The company just released a plugin for Photoshop that allows you to paste the image into the app as a new layer with an editable mask.
The app costs $ 39.99 per year (through November 2020, then up to $ 79.99 per year).
Adobe Illustrator on iPad + Adobe Fresco on iPhone
As part of Adobe's MAX 2020 virtual conference this week, the company launched the first public version of its Illustrator vector graphics app on the iPad and brought its Fresco drawing and painting app to the iPhone. Over time, the company plans to add more effects, brushes, and AI capabilities to Illustrator. Fresco 2.0 includes new mop brushes and support for personalized brushes.

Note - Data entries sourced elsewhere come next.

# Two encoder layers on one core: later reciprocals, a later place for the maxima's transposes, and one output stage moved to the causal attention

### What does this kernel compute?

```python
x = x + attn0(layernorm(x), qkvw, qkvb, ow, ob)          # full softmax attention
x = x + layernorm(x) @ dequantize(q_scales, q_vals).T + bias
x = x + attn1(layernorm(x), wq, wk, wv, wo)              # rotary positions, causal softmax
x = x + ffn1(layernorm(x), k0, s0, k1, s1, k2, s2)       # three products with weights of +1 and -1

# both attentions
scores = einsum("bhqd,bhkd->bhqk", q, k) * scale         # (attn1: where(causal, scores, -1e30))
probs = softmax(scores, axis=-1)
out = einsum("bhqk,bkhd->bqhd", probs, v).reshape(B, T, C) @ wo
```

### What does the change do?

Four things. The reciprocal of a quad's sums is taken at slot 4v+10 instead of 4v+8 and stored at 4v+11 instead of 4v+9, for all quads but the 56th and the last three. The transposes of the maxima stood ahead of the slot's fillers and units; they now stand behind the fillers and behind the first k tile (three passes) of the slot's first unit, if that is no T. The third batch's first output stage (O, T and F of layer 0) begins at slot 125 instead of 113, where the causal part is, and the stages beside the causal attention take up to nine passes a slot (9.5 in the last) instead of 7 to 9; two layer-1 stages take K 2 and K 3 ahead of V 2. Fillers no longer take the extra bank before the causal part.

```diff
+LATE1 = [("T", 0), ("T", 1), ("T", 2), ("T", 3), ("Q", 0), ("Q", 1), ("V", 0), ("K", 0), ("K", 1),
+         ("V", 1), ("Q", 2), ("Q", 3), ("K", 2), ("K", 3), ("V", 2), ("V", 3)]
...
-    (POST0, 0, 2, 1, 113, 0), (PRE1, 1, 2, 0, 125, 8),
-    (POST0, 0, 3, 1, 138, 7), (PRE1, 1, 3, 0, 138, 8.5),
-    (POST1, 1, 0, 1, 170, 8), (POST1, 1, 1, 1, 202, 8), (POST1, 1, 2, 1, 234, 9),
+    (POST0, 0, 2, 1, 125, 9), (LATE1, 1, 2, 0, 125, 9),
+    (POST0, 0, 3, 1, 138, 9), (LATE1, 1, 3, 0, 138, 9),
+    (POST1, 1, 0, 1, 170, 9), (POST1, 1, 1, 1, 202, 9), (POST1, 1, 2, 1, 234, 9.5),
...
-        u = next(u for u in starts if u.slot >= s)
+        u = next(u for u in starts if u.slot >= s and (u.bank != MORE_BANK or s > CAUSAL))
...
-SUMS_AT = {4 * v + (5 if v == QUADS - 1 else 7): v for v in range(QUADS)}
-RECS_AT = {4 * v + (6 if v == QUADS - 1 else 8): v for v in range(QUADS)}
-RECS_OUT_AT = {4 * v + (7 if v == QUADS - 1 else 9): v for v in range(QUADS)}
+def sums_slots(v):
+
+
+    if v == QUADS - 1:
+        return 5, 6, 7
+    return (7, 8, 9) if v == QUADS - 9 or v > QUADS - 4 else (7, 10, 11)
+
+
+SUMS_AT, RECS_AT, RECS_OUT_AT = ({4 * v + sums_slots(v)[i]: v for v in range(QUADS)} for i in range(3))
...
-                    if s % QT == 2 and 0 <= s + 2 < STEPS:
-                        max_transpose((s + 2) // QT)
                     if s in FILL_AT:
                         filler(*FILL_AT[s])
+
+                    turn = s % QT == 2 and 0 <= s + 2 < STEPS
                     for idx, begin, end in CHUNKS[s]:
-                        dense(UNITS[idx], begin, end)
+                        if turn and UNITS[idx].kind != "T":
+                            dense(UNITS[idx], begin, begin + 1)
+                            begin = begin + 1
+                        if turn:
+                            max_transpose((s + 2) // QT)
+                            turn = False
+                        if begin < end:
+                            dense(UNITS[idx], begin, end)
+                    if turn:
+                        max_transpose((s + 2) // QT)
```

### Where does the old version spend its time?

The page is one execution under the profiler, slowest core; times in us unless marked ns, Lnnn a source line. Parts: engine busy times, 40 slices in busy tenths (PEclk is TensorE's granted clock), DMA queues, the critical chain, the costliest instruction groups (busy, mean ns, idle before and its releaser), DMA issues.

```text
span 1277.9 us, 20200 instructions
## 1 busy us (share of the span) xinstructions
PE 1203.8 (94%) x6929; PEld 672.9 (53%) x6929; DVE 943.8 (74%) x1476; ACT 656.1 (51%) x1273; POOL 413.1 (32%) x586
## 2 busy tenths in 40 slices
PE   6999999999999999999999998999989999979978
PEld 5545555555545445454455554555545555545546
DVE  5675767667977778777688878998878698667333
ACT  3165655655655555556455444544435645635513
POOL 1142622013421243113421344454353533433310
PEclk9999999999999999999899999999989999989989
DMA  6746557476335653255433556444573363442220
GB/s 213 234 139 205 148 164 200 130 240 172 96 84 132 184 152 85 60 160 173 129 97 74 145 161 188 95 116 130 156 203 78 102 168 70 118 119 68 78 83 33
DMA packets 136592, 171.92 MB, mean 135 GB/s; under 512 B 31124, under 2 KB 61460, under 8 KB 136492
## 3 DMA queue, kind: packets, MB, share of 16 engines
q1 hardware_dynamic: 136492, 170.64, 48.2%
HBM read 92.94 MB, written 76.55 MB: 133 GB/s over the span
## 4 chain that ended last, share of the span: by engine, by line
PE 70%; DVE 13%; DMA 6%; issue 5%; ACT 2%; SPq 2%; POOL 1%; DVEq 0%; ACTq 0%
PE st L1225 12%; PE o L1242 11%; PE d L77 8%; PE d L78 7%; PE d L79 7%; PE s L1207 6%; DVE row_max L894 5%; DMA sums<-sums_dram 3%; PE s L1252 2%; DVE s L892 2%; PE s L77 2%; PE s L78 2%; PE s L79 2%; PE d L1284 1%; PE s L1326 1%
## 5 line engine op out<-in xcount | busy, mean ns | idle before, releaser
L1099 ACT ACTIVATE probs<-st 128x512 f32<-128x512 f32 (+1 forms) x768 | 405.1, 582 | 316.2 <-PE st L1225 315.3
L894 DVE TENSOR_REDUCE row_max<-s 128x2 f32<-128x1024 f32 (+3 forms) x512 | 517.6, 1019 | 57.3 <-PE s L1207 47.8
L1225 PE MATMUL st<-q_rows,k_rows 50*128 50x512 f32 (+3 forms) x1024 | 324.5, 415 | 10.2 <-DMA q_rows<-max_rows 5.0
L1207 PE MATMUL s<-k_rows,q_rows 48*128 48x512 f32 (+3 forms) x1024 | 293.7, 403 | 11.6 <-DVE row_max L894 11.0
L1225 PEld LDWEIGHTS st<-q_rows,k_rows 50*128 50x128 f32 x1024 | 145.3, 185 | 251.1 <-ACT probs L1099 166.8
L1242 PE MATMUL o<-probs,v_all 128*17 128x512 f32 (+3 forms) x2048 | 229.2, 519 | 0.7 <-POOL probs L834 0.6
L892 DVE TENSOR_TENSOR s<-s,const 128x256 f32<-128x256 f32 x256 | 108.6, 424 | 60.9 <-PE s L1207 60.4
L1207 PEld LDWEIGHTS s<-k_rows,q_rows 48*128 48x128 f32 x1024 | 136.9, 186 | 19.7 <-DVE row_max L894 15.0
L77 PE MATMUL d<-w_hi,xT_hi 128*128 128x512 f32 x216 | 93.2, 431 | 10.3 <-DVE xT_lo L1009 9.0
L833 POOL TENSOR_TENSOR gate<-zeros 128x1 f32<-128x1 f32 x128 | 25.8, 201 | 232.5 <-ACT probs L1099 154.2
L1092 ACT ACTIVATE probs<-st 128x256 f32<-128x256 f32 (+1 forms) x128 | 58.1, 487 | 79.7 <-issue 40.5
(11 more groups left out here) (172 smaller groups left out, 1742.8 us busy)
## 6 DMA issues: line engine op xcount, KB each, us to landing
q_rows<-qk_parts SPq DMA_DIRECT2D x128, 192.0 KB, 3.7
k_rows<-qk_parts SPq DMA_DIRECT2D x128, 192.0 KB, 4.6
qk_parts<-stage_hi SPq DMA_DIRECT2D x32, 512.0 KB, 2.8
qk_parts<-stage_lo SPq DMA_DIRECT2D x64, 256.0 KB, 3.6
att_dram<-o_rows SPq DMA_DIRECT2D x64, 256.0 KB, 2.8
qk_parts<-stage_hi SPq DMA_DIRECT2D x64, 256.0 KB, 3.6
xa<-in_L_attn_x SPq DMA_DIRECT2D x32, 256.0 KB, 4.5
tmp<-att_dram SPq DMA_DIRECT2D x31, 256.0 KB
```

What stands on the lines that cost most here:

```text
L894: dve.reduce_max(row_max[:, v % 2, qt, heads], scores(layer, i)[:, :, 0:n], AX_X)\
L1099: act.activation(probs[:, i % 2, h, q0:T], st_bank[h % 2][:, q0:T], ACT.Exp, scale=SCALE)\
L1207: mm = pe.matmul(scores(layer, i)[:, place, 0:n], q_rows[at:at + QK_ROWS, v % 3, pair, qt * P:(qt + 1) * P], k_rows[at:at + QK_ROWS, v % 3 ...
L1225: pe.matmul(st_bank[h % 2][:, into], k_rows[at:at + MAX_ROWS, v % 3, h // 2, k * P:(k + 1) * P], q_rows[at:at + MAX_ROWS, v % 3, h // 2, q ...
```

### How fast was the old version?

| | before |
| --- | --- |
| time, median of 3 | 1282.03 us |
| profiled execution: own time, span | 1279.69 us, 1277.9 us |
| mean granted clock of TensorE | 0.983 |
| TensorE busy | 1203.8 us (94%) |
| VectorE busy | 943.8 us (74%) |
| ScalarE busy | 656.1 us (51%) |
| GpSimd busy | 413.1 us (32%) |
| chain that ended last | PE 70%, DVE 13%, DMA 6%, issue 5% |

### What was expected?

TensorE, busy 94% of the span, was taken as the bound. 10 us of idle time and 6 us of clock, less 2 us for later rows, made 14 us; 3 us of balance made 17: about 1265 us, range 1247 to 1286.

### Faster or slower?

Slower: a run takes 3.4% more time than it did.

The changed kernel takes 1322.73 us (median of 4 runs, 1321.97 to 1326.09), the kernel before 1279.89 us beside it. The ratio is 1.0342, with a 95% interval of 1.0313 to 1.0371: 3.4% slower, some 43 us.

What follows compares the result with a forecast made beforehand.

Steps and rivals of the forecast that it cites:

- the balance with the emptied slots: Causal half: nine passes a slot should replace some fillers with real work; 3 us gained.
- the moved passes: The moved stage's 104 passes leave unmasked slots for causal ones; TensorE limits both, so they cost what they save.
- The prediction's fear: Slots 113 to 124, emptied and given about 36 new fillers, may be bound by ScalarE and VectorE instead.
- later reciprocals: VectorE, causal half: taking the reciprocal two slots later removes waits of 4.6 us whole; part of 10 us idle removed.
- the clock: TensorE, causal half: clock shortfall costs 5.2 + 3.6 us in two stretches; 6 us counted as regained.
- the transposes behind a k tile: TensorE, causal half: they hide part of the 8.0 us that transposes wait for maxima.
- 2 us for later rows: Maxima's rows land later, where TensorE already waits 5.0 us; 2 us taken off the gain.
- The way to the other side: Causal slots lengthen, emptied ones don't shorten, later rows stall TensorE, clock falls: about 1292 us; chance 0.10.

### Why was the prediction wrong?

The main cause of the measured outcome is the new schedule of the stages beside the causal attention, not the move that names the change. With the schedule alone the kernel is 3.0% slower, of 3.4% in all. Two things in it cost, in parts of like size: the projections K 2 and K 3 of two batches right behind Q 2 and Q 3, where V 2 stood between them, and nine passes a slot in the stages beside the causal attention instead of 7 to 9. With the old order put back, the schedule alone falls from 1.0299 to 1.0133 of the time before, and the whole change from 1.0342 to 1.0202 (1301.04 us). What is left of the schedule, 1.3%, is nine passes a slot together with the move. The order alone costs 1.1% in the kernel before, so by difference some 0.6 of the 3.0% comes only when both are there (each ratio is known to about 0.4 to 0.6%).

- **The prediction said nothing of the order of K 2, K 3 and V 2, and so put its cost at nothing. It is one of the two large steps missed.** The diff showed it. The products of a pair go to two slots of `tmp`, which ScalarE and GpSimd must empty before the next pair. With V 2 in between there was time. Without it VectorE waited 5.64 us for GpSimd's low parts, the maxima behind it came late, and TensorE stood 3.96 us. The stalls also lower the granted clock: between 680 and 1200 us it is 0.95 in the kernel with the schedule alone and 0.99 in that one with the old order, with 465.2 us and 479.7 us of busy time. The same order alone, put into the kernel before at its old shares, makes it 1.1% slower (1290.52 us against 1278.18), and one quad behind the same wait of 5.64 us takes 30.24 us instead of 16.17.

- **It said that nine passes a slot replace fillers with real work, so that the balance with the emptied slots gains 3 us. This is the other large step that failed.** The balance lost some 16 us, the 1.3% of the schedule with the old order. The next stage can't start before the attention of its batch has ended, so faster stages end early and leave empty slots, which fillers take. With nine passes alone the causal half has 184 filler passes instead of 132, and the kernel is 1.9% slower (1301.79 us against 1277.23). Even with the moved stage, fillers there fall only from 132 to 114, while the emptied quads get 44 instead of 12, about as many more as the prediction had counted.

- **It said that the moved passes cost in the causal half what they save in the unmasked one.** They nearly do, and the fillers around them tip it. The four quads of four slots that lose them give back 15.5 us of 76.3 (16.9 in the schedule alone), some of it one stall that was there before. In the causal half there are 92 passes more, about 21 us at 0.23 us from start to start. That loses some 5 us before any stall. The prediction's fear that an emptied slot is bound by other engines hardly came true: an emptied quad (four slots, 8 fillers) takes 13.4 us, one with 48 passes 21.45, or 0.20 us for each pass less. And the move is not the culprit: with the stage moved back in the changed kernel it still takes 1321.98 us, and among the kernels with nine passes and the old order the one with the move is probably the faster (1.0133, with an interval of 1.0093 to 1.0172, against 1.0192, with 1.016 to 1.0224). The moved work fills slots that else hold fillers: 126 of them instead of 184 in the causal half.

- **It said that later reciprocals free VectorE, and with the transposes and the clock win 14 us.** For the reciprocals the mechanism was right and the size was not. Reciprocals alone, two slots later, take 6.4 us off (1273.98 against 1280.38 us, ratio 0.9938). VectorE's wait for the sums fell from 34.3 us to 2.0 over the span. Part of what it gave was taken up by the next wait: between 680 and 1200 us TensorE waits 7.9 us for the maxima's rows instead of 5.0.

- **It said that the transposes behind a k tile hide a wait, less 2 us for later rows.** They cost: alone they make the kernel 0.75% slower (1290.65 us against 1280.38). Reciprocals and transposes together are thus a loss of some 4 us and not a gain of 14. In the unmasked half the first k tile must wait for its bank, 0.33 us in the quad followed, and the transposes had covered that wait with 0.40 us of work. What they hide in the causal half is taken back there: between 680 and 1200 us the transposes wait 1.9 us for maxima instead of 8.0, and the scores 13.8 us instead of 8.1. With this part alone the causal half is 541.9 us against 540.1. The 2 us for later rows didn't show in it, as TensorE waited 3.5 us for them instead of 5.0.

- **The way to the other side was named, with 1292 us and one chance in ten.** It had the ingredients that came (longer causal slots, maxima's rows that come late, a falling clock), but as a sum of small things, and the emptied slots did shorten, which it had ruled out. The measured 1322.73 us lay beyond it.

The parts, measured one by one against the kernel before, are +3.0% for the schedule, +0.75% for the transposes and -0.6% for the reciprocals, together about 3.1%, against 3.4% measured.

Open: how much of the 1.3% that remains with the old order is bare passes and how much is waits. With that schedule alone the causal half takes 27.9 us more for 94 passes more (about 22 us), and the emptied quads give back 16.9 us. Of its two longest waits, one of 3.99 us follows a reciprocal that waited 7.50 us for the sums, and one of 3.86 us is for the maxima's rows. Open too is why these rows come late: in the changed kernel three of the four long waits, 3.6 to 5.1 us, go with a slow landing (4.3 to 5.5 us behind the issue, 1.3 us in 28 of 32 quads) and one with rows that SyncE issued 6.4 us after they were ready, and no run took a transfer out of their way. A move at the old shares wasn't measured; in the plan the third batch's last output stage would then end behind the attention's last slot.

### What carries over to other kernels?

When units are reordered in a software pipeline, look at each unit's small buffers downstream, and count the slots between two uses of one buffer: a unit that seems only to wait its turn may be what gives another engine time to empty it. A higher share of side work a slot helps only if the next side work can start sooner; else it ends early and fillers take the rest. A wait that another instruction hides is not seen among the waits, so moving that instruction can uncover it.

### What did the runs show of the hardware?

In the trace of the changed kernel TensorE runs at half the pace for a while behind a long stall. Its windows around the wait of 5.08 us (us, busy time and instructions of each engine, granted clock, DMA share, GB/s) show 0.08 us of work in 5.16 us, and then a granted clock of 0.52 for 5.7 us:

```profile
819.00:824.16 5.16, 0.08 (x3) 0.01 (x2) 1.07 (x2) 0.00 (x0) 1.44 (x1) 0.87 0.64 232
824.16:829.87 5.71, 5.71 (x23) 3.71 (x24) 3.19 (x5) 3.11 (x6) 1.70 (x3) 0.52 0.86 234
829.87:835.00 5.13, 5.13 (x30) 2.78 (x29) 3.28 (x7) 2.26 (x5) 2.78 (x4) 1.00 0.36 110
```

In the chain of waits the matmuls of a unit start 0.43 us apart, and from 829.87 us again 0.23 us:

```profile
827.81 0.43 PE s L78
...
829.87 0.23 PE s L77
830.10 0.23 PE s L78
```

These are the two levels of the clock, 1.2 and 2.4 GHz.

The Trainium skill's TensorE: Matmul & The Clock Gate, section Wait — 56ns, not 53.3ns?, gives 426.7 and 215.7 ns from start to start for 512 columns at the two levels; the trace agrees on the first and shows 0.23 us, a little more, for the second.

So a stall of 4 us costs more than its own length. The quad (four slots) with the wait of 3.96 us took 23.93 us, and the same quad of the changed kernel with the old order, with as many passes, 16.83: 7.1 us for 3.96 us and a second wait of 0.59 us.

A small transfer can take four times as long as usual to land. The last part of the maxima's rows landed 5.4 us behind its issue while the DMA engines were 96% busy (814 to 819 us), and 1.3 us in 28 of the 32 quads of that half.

Designed for a home owner, Airbnb owner, or other vacation rental owner, Party Squasher provides a hardware device and paired mobile app that can be used to count the number of people in your home by counting the cell phones in or around a home. The phones can be counted even if they are not connected to the house's WiFi.
Since the device does not contain cameras or microphones, it is ideal for making sure renters don't throw large (and nowadays potentially illegal) parties without compromising privacy.
In the event that a large gathering is present, you will receive text or an email so that you can take action.
The device costs $ 249 and the app charges a subscription of $ 199 per year.
Quibi made her "episodes" 11 minutes so as not to pay union writers. Everyone should dance MC Hammer on their grave.
– Jawn Wick (@LukeXCunningham) October 21, 2020
The # 1 game on the App Store is now with us !.